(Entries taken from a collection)
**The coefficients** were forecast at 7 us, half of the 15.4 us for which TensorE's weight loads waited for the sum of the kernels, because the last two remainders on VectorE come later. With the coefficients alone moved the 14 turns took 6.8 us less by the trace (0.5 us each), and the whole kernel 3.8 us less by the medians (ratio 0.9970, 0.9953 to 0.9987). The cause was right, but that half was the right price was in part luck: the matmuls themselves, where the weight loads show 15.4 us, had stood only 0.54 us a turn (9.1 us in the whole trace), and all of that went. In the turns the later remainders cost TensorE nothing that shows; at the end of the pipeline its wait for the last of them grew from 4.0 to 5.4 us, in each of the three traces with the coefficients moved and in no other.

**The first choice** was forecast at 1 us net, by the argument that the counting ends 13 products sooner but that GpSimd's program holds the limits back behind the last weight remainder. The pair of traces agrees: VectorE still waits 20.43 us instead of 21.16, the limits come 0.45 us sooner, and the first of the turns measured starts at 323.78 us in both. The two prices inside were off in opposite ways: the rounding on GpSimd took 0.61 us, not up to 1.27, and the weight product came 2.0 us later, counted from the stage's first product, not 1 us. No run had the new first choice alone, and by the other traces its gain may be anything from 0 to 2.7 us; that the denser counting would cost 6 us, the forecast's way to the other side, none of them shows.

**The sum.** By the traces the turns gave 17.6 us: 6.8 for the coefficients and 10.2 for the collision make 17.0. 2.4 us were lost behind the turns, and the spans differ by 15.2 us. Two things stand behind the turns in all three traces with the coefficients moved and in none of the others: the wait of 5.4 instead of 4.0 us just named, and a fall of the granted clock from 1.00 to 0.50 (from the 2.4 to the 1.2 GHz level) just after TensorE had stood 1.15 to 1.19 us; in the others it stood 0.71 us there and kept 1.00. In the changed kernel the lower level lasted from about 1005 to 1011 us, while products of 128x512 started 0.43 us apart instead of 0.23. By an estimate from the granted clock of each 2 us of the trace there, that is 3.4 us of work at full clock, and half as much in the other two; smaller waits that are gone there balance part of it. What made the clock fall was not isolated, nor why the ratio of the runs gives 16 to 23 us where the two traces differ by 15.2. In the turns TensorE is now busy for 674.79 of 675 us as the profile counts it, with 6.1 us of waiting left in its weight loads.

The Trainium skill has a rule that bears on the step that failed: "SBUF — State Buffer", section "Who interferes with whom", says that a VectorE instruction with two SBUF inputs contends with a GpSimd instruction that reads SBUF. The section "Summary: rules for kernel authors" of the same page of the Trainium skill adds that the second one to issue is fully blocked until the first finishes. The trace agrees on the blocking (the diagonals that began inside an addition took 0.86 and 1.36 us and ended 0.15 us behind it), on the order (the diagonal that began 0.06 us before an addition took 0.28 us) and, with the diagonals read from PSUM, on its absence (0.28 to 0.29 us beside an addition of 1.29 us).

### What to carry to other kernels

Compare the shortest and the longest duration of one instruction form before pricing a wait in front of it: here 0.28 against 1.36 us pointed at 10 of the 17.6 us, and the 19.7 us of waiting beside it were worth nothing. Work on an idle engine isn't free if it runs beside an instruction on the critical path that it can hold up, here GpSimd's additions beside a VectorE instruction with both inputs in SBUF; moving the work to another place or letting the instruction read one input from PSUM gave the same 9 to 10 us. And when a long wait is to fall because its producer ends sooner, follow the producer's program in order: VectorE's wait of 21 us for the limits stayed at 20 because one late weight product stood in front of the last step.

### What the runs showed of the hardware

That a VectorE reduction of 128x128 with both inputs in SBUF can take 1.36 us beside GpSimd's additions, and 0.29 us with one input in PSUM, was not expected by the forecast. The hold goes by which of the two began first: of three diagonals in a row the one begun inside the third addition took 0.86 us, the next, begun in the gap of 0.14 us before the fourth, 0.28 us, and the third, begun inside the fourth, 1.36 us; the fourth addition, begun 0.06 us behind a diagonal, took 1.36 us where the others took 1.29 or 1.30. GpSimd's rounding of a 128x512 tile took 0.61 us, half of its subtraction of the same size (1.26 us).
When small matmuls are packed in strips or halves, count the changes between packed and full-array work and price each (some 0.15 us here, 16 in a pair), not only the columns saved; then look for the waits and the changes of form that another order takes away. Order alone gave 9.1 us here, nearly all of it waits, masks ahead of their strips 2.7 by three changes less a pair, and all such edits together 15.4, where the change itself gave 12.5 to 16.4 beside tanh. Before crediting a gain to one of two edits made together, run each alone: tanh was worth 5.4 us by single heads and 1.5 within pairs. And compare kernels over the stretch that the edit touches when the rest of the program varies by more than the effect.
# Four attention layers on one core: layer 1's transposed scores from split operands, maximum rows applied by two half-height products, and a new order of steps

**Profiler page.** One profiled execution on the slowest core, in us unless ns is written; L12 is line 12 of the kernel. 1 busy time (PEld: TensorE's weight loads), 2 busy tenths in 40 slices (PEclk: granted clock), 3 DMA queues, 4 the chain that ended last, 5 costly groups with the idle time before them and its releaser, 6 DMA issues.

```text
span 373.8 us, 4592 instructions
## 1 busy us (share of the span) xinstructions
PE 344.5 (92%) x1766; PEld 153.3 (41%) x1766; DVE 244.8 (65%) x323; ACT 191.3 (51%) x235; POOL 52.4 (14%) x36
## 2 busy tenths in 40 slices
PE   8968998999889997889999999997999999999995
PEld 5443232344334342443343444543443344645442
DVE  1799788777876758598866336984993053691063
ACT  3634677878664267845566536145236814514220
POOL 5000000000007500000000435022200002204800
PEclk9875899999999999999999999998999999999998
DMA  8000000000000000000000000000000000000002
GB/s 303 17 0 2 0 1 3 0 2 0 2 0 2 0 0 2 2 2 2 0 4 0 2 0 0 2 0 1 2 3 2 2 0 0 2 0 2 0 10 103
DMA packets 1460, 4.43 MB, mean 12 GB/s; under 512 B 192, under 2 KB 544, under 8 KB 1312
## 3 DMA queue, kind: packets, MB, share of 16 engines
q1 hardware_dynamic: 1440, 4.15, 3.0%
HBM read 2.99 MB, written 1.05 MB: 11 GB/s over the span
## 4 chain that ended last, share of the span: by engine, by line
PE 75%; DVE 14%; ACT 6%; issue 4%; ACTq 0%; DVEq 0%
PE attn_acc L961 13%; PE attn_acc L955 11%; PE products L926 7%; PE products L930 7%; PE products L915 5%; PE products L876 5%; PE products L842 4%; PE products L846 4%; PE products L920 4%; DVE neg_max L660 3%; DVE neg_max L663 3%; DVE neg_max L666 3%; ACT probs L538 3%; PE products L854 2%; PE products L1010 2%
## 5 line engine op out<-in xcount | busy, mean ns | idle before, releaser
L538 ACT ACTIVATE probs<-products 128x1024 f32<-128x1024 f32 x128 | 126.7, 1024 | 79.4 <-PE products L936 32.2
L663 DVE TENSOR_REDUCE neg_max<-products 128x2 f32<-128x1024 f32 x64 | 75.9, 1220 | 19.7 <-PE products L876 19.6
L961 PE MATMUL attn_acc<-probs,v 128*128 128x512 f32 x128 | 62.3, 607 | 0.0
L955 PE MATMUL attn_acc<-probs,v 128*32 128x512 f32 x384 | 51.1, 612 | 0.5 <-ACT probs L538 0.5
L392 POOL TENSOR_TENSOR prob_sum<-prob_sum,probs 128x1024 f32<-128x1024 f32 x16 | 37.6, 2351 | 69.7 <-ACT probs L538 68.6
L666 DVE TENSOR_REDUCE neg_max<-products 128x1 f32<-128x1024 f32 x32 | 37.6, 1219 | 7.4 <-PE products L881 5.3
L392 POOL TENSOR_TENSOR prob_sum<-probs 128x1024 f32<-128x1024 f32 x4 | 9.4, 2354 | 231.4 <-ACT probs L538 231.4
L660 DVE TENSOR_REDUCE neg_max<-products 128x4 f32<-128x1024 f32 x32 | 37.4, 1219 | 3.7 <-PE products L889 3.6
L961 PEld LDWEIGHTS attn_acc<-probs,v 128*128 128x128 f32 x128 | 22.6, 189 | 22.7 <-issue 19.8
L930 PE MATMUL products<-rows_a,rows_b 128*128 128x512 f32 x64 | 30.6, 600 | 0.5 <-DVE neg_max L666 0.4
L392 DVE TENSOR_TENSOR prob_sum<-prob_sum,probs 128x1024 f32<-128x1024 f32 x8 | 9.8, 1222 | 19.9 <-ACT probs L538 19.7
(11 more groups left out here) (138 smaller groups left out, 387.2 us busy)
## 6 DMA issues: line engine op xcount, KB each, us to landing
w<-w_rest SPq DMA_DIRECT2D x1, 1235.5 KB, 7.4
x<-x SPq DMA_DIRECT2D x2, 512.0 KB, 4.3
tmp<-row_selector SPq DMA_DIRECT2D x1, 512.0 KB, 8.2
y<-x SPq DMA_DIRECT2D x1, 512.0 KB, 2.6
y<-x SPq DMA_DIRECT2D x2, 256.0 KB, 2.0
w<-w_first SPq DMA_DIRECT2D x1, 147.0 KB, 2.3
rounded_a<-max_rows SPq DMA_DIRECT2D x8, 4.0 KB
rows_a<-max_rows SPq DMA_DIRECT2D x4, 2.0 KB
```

PROBLEM
Look through the entries above; copy every line holding the string "none".

YOUR SOLUTION
**The first choice** was forecast at 1 us net, by the argument that the counting ends 13 products sooner but that GpSimd's program holds the limits back behind the last weight remainder. The pair of traces agrees: VectorE still waits 20.43 us instead of 21.16, the limits come 0.45 us sooner, and the first of the turns measured starts at 323.78 us in both. The two prices inside were off in opposite ways: the rounding on GpSimd took 0.61 us, not up to 1.27, and the weight product came 2.0 us later, counted from the stage's first product, not 1 us. No run had the new first choice alone, and by the other traces its gain may be anything from 0 to 2.7 us; that the denser counting would cost 6 us, the forecast's way to the other side, none of them shows.
**The sum.** By the traces the turns gave 17.6 us: 6.8 for the coefficients and 10.2 for the collision make 17.0. 2.4 us were lost behind the turns, and the spans differ by 15.2 us. Two things stand behind the turns in all three traces with the coefficients moved and in none of the others: the wait of 5.4 instead of 4.0 us just named, and a fall of the granted clock from 1.00 to 0.50 (from the 2.4 to the 1.2 GHz level) just after TensorE had stood 1.15 to 1.19 us; in the others it stood 0.71 us there and kept 1.00. In the changed kernel the lower level lasted from about 1005 to 1011 us, while products of 128x512 started 0.43 us apart instead of 0.23. By an estimate from the granted clock of each 2 us of the trace there, that is 3.4 us of work at full clock, and half as much in the other two; smaller waits that are gone there balance part of it. What made the clock fall was not isolated, nor why the ratio of the runs gives 16 to 23 us where the two traces differ by 15.2. In the turns TensorE is now busy for 674.79 of 675 us as the profile counts it, with 6.1 us of waiting left in its weight loads.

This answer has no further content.